BEAST by Brie Spangler (Knopf Books for Young Readers)
Tall, meaty, muscle-bound, and hairier than most throw rugs, Dylan doesn’t look like your average fifteen-year-old, so, naturally, high school has not been kind to him. When Dylan goes up on his roof only to fall and wake up in the hospital with a broken leg—and a mandate to attend group therapy for self-harmers he meets Jamie. She’s funny, smart, and so stunning, even his womanizing best friend, JP, would be jealous. She’s also the first person to ever call Dylan out on his self-pitying and superficiality. As Jamie’s humanity and wisdom begin to rub off on Dylan, they become more than just friends. But there is something Dylan doesn’t know about Jamie, something that shouldn’t change a thing. She is who she’s always been—an amazing photographer and devoted friend, who also happens to be transgender. But will Dylan see it that way?

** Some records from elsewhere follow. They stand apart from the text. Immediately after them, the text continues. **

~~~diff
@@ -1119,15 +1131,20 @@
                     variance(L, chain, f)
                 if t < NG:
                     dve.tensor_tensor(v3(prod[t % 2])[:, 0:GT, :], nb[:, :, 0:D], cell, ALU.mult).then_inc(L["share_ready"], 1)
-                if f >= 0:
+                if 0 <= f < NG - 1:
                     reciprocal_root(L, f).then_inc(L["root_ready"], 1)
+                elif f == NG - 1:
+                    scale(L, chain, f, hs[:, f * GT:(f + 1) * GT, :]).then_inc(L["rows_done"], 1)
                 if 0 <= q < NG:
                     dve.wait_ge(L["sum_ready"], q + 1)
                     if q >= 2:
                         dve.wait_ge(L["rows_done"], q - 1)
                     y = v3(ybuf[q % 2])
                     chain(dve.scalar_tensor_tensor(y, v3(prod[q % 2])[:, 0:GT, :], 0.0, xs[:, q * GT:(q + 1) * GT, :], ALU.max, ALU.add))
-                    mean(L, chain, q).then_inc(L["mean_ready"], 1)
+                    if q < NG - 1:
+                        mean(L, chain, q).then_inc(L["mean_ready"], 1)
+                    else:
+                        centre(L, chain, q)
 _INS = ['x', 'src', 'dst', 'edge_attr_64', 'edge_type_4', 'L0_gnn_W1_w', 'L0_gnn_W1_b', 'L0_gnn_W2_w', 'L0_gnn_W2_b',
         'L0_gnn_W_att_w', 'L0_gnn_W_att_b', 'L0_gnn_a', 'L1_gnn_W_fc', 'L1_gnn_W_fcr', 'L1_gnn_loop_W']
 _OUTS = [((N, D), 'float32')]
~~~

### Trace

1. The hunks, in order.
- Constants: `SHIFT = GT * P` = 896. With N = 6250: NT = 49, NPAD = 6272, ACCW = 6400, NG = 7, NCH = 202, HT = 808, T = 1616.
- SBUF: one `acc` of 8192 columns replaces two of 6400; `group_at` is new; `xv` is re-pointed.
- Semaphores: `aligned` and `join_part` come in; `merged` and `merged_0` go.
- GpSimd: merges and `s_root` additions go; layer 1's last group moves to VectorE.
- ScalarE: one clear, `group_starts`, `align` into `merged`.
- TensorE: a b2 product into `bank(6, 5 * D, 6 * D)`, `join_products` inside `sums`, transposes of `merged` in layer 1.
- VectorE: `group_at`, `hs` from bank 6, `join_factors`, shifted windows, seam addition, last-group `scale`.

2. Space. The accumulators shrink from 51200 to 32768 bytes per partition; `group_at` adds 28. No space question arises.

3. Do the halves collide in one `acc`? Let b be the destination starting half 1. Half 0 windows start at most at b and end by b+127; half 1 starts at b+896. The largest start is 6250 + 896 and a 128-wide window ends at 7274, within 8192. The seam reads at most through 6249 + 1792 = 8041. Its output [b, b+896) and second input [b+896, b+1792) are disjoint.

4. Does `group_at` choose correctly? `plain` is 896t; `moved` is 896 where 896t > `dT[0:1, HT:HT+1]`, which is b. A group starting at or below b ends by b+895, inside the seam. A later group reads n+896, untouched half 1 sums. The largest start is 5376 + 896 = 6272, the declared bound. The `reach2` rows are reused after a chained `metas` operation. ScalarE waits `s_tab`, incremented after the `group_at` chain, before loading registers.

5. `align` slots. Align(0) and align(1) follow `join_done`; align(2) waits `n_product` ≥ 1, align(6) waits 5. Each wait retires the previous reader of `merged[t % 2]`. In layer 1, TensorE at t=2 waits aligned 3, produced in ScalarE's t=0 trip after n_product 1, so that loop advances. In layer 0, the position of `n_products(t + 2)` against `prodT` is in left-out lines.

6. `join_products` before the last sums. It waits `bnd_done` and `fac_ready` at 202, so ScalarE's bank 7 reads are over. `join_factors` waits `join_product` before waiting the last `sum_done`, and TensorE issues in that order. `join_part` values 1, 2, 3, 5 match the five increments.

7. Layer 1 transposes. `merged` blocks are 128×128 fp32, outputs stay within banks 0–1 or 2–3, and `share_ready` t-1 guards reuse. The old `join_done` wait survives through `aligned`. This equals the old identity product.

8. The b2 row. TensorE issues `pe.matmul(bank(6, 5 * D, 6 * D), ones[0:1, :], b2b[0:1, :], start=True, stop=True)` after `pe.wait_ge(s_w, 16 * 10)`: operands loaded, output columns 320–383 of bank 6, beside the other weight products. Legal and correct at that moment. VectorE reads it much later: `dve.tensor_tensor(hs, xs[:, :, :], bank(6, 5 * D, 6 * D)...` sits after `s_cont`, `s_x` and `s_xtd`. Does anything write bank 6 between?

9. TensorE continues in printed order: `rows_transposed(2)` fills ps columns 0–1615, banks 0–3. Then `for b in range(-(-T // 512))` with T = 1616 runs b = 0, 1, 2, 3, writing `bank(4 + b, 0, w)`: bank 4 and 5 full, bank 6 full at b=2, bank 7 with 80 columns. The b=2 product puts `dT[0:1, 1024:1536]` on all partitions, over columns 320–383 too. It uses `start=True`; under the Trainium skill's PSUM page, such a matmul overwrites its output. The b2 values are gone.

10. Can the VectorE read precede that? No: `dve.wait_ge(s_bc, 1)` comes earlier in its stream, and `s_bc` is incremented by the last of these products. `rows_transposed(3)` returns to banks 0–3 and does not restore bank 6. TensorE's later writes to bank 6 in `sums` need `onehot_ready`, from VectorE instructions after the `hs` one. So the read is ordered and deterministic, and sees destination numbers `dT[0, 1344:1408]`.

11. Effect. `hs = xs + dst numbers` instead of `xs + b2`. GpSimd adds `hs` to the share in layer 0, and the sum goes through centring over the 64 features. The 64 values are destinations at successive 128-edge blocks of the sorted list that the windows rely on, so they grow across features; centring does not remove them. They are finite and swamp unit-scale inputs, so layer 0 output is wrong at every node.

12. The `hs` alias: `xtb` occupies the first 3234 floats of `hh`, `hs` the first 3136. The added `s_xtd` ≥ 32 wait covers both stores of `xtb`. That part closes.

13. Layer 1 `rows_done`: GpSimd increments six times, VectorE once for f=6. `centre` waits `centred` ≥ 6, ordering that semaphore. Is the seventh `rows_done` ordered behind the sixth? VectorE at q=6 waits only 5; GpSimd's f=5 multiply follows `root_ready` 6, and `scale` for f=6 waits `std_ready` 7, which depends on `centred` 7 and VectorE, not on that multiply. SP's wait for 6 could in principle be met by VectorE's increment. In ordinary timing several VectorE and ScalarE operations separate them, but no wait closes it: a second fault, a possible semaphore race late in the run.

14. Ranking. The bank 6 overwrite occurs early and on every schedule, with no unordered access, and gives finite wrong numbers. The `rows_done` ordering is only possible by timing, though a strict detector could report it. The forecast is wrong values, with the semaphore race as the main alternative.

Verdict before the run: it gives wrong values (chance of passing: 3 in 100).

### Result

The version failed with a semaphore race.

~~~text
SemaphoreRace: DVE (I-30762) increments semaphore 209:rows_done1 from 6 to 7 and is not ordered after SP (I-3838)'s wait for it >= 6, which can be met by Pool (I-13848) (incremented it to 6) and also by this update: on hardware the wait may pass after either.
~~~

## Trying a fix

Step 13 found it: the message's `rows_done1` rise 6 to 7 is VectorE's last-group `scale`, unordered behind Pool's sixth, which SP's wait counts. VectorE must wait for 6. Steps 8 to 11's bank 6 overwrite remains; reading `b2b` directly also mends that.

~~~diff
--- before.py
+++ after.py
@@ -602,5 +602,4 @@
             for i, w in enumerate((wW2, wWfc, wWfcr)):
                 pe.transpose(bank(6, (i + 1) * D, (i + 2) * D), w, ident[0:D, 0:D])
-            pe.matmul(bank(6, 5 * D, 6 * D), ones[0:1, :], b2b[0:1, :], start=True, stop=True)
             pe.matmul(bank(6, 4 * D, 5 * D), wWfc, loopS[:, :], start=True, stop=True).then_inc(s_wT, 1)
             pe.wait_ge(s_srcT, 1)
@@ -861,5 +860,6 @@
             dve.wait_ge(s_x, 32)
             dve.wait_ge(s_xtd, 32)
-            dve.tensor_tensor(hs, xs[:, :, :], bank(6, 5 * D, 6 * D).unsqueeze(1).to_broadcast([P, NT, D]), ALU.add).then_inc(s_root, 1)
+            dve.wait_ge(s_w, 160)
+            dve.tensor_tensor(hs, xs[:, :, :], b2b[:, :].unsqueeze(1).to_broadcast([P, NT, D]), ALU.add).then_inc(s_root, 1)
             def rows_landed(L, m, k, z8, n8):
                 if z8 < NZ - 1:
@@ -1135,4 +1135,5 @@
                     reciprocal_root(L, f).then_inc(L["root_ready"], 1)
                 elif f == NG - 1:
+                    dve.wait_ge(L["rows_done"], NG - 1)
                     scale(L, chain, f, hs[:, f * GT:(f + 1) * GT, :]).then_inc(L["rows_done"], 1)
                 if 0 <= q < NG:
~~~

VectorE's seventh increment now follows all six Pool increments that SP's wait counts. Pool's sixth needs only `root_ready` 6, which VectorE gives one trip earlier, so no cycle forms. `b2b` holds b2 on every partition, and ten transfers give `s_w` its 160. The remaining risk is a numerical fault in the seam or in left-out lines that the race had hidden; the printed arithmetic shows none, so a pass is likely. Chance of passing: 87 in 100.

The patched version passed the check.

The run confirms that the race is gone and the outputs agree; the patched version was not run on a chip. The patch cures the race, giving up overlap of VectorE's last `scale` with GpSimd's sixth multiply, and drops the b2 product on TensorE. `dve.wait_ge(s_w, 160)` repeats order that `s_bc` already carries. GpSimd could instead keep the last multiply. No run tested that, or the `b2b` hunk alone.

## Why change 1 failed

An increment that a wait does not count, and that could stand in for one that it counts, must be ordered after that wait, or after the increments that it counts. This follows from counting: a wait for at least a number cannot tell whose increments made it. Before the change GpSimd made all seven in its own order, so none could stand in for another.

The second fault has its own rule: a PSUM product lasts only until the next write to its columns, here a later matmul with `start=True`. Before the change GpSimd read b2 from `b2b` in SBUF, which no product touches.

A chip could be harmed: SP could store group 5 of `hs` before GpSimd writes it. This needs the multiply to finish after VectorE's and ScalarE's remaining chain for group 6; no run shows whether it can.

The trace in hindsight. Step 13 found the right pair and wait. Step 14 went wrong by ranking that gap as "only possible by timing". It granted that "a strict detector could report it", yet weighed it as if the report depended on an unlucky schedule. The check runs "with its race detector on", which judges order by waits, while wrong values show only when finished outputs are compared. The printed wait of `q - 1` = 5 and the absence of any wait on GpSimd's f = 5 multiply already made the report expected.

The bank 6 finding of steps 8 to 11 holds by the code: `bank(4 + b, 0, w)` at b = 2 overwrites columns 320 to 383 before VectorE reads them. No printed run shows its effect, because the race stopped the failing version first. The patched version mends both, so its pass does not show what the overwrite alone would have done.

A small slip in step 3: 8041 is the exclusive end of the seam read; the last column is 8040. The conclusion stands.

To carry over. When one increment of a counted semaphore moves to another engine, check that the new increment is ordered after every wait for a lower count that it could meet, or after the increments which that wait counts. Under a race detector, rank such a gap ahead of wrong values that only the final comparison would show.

STILL LIFE WITH TORNADO by A.S. King (Dutton Books for Young Readers)
Sixteen-year-old Sarah can’t draw. This is a problem, because as long as she can remember, she has “done the art.” She thinks she’s having an existential crisis. And she might be right; she does keep running into past and future versions of herself as she wanders the urban ruins of Philadelphia. Or maybe she’s finally waking up to the tornado that is her family, the tornado that six years ago sent her once-beloved older brother flying across the country for a reason she can’t quite recall. After decades of staying together “for the kids” and building a family on a foundation of lies and domestic violence, Sarah’s parents have reached the end. Now Sarah must come to grips with years spent sleepwalking in the ruins of their toxic marriage. As Sarah herself often observes, nothing about her pain is remotely original—and yet it still hurts.
A HAT FOR MRS. GOLDMAN by Michelle Edwards, illustrated by G. Brian Karas (Schwartz & Wade)
Mrs. Goldman always knits hats for everyone in the neighborhood, and Sophia, who thinks knitting is too hard, helps by making the pom-poms. But now winter is here, and Mrs. Goldman herself doesn’t have a hat—she’s too busy making hats for everyone else! It’s up to Sophia to buckle down and knit a hat for Mrs. Goldman. But try as Sophia might, the hat turns out lumpy, the stitches aren’t even, and there are holes where there shouldn’t be holes. Sophia is devastated until she gets an idea that will make Mrs. Goldman’s hat the most wonderful of all. Readers both young and old will relate to Sophia’s frustrations, as well as her delight in making something special for someone she loves.